Die Widersprüche überwiegen
Letztlich muss konstatiert werden, dass der Titel „Mehr Fortschritt wagen“ des Koalitionsvertrags, wie bei anderen Themen, mehr verspricht, als er hält. Zwar gibt es einige Verbesserungen gegenüber der vorherigen Politik, doch auch bei diesen Punkten wird wichtig, die Bundesregierung an ihre Versprechungen immer wieder zu erinnern. Gerade die Grünen, die sich im Wahlkampf klar für Menschen auf der Flucht positioniert haben, muss sich an ihren eigenen Maßstäben messen lassen – und da ist es verständlich, dass viele Menschen enttäuscht sind.

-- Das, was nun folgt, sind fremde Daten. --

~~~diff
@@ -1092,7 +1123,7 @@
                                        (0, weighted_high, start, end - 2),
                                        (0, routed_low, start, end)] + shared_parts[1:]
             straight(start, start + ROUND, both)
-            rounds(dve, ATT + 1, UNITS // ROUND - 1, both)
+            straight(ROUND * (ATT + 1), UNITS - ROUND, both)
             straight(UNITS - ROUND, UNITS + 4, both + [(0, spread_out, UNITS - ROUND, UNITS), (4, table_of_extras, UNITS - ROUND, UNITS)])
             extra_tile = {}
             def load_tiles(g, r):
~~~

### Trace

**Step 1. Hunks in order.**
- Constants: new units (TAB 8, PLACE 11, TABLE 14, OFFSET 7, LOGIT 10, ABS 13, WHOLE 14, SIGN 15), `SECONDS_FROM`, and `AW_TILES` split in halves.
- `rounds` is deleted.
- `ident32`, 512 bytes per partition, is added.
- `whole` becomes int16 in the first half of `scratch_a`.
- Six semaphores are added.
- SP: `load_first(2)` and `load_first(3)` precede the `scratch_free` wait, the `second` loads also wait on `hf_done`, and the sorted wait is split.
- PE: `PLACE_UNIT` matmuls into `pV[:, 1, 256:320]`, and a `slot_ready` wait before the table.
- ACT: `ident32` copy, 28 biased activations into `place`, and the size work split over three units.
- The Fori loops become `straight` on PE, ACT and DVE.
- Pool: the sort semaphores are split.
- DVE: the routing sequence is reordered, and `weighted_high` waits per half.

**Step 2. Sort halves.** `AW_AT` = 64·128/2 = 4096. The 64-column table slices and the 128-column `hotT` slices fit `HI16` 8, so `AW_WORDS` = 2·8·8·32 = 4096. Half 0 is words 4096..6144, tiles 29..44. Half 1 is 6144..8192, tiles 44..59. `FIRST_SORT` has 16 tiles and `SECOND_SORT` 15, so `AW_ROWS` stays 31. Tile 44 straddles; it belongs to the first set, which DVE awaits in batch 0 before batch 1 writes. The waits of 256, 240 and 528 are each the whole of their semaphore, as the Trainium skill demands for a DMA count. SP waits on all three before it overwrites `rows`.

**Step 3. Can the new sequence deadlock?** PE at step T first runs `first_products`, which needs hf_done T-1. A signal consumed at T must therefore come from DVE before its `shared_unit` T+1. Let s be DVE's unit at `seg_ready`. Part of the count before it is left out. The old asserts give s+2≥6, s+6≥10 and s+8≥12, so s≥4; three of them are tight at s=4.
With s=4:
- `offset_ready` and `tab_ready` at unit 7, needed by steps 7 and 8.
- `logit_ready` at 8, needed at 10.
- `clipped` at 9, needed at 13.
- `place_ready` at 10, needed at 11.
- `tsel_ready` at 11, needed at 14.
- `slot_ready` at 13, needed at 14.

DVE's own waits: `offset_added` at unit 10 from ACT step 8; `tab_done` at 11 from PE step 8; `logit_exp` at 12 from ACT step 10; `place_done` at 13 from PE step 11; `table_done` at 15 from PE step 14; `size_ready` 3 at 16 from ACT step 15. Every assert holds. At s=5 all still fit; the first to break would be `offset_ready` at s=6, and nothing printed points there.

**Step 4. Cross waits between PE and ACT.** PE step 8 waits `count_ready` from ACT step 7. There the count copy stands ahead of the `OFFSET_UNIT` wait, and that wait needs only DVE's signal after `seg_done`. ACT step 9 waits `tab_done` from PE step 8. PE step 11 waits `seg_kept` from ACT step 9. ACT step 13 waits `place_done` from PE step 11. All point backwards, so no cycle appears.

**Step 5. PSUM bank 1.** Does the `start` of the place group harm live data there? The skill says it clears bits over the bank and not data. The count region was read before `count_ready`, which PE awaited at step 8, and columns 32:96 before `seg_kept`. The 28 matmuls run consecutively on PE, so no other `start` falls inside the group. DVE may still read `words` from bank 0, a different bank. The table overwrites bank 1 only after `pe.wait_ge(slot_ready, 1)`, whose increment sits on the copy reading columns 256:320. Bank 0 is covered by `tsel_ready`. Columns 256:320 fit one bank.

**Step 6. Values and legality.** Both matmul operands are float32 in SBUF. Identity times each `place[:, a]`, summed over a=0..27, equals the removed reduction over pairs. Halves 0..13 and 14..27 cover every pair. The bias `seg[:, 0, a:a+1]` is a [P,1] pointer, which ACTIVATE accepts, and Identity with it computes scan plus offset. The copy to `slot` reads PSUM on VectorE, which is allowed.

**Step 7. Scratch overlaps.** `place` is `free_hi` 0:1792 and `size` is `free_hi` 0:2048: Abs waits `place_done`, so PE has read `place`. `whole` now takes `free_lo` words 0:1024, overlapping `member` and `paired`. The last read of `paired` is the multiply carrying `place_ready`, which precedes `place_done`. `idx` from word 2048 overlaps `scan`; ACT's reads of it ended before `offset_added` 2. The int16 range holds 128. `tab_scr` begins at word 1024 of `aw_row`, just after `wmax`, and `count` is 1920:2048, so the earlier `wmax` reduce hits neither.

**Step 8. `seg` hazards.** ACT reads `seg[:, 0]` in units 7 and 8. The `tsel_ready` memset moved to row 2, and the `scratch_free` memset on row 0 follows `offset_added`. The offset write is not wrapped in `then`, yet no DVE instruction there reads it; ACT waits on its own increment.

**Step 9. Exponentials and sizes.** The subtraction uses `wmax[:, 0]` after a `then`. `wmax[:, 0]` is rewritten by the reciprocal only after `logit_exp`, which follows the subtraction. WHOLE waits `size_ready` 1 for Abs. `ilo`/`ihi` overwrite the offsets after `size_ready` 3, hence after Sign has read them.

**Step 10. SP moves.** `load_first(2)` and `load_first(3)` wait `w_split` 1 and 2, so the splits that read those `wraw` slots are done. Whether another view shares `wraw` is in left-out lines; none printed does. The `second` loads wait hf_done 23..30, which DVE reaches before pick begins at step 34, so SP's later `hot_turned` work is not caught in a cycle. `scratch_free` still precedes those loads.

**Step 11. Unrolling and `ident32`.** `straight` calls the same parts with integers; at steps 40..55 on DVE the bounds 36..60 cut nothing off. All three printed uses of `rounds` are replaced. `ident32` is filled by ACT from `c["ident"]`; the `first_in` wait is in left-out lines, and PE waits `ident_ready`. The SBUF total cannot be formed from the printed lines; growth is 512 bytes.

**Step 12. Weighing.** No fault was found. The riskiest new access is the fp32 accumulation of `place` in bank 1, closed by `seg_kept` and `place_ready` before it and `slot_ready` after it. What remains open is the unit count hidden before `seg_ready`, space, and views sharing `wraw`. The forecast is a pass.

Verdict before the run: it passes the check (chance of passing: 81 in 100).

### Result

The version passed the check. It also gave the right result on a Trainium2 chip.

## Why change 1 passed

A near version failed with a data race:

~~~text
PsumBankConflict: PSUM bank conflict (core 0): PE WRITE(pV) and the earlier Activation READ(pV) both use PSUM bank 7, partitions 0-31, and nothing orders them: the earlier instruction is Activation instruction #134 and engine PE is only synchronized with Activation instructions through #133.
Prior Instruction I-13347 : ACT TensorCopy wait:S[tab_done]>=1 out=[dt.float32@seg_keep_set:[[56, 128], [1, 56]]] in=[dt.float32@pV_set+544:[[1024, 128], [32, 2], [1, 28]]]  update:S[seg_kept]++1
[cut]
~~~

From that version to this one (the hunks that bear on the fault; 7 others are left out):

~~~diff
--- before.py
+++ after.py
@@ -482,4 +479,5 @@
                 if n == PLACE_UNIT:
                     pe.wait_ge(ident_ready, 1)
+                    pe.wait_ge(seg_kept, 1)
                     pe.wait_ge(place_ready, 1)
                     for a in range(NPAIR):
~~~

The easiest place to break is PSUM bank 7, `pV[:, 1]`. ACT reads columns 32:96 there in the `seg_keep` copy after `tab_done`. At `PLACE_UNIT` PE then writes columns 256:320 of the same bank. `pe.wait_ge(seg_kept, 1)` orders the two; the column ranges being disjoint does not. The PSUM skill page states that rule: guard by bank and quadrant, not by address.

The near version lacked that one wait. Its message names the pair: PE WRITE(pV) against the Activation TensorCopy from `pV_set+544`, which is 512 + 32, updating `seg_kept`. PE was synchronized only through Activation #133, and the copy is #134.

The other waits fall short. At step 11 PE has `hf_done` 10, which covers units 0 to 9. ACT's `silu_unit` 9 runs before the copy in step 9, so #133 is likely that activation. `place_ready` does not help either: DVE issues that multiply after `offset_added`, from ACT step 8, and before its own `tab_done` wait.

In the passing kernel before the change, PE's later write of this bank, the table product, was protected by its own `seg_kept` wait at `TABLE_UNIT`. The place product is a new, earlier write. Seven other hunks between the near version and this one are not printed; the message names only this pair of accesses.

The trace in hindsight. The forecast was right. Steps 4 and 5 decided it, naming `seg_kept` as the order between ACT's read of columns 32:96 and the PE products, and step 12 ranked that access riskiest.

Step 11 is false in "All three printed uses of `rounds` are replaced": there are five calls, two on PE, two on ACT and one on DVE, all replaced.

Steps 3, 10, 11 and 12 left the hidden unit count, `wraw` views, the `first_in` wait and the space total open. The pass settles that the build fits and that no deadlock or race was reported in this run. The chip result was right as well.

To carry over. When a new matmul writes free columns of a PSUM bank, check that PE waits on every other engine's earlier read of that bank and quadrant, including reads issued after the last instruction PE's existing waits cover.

Interessant wäre zusätzlich der Abgleich mit anderen Politikfeldern, wie der deutschen Wirtschaftspolitik, die globale Ungleichheit reproduziert. Auch die Passagen zu Waffenlieferungen sind hierfür interessant. Mindestens so lange mit deutschen Waffen in der ganzen Welt gemordet wird, muss man sich seiner Verantwortung für Menschen, die vor Kriegen fliehen, bewusst sein und nachkommen. Hinzukommt die sich verschärfende Klimakrise, die gerade im sogenannten globalen Süden schnell zu Kipppunkten führen kann und das Leben in einigen Regionen unmöglich machen könnte. Fluchtbewegungen sind hier vorprogrammiert.
Die Passagen zu den EU-Außengrenzen sind höchst widersprüchlich. Gerade dort, wo die Lage am schlimmsten ist, wird die Politik der Abschottung in nette Worte gekleidet und mehr oder weniger fortgeführt. Worin genau der Paradigmenwechsel liegen soll, bleibt unklar. Außerdem soll es weiterhin Abkommen mit Drittstaaten geben, die das Konstrukt der vermeintlich sicheren Herkunftsländer aufrechterhalten. Und es gibt kein Hinweis darauf, dass Kommunen und Bundesländer, die sich zum sicheren Hafen erklärt haben, mehr Menschen aufnehmen dürfen. De facto bleibt die Blockade des Bundes also bestehen und der Kampf um das „Recht, Rechte zu haben“[1] wird auch unter der neuen Bundesregierung weitergehen müssen, bis ein Bleibe- und Teilhaberecht für alle erkämpft ist.
[1] Arendt, Hannah: Elemente und Ursprünge totaler Herrschaft, S. 614.